FDA認証とは?対象となる商品や取得方法など解説

FDA認証とは?対象となる商品や取得方法など解説

越境ECなどで化粧品や食品などの輸出入を検討しているなかで、「FDA認証」の取得に関して知りたい方もいるのではないでしょうか?

当記事では、「FDA認証」とは何なのか、その対象となる品目や取得対象などを解説します。FDA認証の対象となる商品別の取得方法も解説するので、ぜひ参考にしてください。

FDA認証とは米国による輸出入商品に対する安全性の保障

そもそもFDAFood and Drug Administration)とは、アメリカ食品医薬品局のことで、食品や医薬品、化粧品などの安全性を保証する役割を持つ機関です。FDA認証を取得することで、日米両国における薬機法や食品衛生法に違反しておらず、適正な商品であることの証明となります。

FDA認証は対象となる品目が設けられており、日本の企業や個人が米国内で対象品目を販売したり、日本から米国に輸出したりする際に必要です。なお、アメリカ以外の国への輸出入においてはFDA認証の取得は必須ではありません。


FDA認証の対象品目

FDA認証の対象品目は「人または動物の疫病もしくはその他の状態の診断の使用を意図するもの」です。具体的には、食料・飲料・化粧品・医薬品・医療機器・放射線放出装置などが該当します。

FDA認証の対象品目】

対象品目

FDA認証の対象品目に含まれる具体的な商品例

食料・飲料

・飲料(アルコール飲料を含む)
・果物、野菜、魚、海鮮食品、卵、乳製品
・未加工農産品(食品または食品成分として使用)
・飼料、ペットフード
・食品添加物、飼料添加物
・栄養補助食品及び食品成分、乳幼児用調整乳
・パン、スナック菓子、砂糖菓子
・食用動物(生体)
・缶詰
・タバコ

化粧品

・化粧品、乳液、洗顔料などのスキンケア化粧品
・口紅、ファンデーション、コンシーラーなどのメイクアップ用品
・ボディークリーム、日焼け止めなどのボディーケア用品
・シャンプー、リンス、トリートメントなどのヘアケア用品
・入浴剤や歯磨き粉などのヘルスケア用品
・香水など

医薬品

・処方箋および市販薬
・ワクチン、血液製剤
・遺伝子治療製品
・薬用シャンプー、薬用トリートメント、育毛剤など

医療機器

・体温計、絆創膏や包帯、メス、ピンセットなど
・妊娠検査キット、電動車椅子、麻酔装置、輸血ポンプ、心臓モニターなど
・ペースメーカーや人工心臓用バルブ、心肺装置など
CTMRIなど

放射線放出装置

・レーザープリンタ、超音波洗浄機、電子レンジなど
X線装置など

なお、これらの対象品目は、FDA認証を取得する際に分類を明確にする必要性が生じます。米国への輸出入を検討する商品が「FDA認証に該当する品目かどうか」をよく確認しておくようにしましょう。
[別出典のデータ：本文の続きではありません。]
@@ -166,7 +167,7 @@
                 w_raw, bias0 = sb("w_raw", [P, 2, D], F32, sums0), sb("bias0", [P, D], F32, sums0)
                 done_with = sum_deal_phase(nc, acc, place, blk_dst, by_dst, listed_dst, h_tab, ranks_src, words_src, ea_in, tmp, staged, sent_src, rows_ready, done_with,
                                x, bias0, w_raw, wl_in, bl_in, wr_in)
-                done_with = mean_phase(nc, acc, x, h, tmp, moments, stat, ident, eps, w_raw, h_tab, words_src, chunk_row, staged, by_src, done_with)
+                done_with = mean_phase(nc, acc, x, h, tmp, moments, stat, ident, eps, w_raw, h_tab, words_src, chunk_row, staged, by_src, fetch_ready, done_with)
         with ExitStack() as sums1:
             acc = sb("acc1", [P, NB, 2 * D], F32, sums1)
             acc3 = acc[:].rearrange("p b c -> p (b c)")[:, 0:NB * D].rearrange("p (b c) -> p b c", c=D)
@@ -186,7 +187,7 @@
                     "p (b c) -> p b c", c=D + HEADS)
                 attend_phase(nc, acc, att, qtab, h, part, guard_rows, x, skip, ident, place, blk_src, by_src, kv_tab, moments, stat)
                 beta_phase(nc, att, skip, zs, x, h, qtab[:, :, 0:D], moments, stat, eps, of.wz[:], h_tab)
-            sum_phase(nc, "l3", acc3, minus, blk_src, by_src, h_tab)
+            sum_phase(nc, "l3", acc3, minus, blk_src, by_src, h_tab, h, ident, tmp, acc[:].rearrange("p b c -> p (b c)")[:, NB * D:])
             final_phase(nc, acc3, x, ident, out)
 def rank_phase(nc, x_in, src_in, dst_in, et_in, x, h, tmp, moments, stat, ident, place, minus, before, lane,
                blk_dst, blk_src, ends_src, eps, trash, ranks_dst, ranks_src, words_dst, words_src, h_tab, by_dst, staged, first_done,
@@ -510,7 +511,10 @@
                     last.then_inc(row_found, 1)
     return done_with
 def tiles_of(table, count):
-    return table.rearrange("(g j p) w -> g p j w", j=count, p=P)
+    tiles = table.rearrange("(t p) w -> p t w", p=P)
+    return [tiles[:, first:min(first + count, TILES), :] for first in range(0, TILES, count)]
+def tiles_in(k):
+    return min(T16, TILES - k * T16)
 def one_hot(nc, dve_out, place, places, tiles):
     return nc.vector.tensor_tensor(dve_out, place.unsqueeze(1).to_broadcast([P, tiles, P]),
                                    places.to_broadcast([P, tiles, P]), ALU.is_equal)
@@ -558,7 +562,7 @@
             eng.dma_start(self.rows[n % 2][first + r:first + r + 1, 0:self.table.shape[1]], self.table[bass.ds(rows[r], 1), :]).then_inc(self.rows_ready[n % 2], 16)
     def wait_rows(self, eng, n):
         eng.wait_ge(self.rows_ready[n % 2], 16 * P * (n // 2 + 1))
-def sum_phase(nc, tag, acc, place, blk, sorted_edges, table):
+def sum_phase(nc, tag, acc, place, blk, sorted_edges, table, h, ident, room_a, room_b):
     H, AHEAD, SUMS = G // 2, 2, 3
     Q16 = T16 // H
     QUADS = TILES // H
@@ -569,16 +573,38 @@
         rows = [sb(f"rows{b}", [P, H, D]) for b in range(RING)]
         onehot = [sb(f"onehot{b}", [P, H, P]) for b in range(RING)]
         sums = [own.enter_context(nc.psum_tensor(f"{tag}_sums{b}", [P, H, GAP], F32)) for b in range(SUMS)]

FDA認証を取得せずに対象品目を販売すると罰則を受ける場合がある

FDA認証を取得せずに対象商品を米国に輸出しようとした場合、税関で延滞や輸入拒否を受ける場合があります。さらに、FDA認証を取得せずに米国で対象商品を輸出、販売した場合には罰則を受ける場合があります。

FDA認証を受けずに対象商品を販売した場合のリスク】

課せられる
罰則の例

罰則の対象となる例

警告書の送付

FDAのルールに違反する場合や、製造施設に法的な問題点や改善すべき点がある場合など

商品の差し押さえ

ラベル表示が事実と異なる場合など

活動禁止命令

継続的にFDAのルールに違反し、改善の兆しが見られない場合など

刑事告訴

米国の法律に反する場合、傷害事故などを伴う違反が発生した場合など

たとえば、FDAから製造施設の米国代理人に対して法的な問題点や改善点が記載された「警告書」が送付される場合があります。また、商品のラベルが異なる場合や継続的なルール違反などがあった場合には、FDAによって「商品の差し押さえ」を受けたり、「活動禁止」を命じられたりすることもあります。
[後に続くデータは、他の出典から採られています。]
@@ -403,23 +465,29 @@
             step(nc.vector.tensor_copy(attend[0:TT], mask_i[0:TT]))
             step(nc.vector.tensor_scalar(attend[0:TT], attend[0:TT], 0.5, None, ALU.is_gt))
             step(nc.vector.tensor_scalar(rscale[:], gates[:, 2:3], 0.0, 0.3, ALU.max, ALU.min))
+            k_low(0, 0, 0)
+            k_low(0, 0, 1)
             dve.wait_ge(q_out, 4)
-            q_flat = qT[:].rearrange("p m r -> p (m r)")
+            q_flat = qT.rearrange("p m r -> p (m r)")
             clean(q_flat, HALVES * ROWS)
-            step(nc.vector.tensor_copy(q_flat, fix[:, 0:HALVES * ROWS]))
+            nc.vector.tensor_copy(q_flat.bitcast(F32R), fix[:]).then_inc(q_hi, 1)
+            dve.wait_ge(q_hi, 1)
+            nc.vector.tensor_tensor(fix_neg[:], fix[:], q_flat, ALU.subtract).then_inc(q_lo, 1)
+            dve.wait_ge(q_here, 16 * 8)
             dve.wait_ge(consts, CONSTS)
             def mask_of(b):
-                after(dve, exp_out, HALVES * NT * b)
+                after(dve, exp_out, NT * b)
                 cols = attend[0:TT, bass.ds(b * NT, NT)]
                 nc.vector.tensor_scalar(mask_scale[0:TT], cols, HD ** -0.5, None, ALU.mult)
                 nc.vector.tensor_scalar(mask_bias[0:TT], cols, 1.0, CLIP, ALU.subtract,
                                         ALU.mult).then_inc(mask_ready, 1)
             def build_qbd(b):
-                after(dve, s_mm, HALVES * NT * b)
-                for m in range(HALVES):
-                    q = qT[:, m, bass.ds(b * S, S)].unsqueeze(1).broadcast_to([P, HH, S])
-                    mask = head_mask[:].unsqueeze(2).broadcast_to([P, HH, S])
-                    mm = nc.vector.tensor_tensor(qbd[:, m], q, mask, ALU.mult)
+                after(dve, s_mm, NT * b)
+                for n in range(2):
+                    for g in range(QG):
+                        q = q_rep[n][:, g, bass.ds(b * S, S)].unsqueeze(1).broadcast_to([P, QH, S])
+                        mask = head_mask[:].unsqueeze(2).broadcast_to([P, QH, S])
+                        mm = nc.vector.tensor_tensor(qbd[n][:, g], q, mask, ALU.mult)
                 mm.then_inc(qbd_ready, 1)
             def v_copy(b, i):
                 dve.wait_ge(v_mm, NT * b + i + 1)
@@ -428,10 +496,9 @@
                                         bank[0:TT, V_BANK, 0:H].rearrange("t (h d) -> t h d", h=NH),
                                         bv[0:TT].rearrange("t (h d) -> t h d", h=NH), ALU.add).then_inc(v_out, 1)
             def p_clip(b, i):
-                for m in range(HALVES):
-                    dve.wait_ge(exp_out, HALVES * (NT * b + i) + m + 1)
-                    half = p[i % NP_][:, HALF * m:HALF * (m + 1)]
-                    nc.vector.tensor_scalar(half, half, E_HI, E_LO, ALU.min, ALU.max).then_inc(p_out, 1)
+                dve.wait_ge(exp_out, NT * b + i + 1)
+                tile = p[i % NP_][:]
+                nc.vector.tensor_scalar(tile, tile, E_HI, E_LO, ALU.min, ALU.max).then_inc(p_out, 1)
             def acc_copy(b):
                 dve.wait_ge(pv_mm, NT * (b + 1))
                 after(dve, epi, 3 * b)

なお、傷害事故を伴うような米国食品医薬品化粧品法の違反に対しては裁判によって「1,100万円~5,500万円程度の民事罰金」「懲役を伴う刑罰」いずれか、もしくは両方が課せられる可能性もあります。該当する品目を扱う場合には認証の取得を慎重に行うようにしましょう。

FDA認証の取得方法は扱う商品の分野によって異なる

FDA認証が必要な商品を取り扱う場合には、さまざまな手続きが必要となりますが、具体的な取得方法は扱う品目の分野によって異なる部分があります。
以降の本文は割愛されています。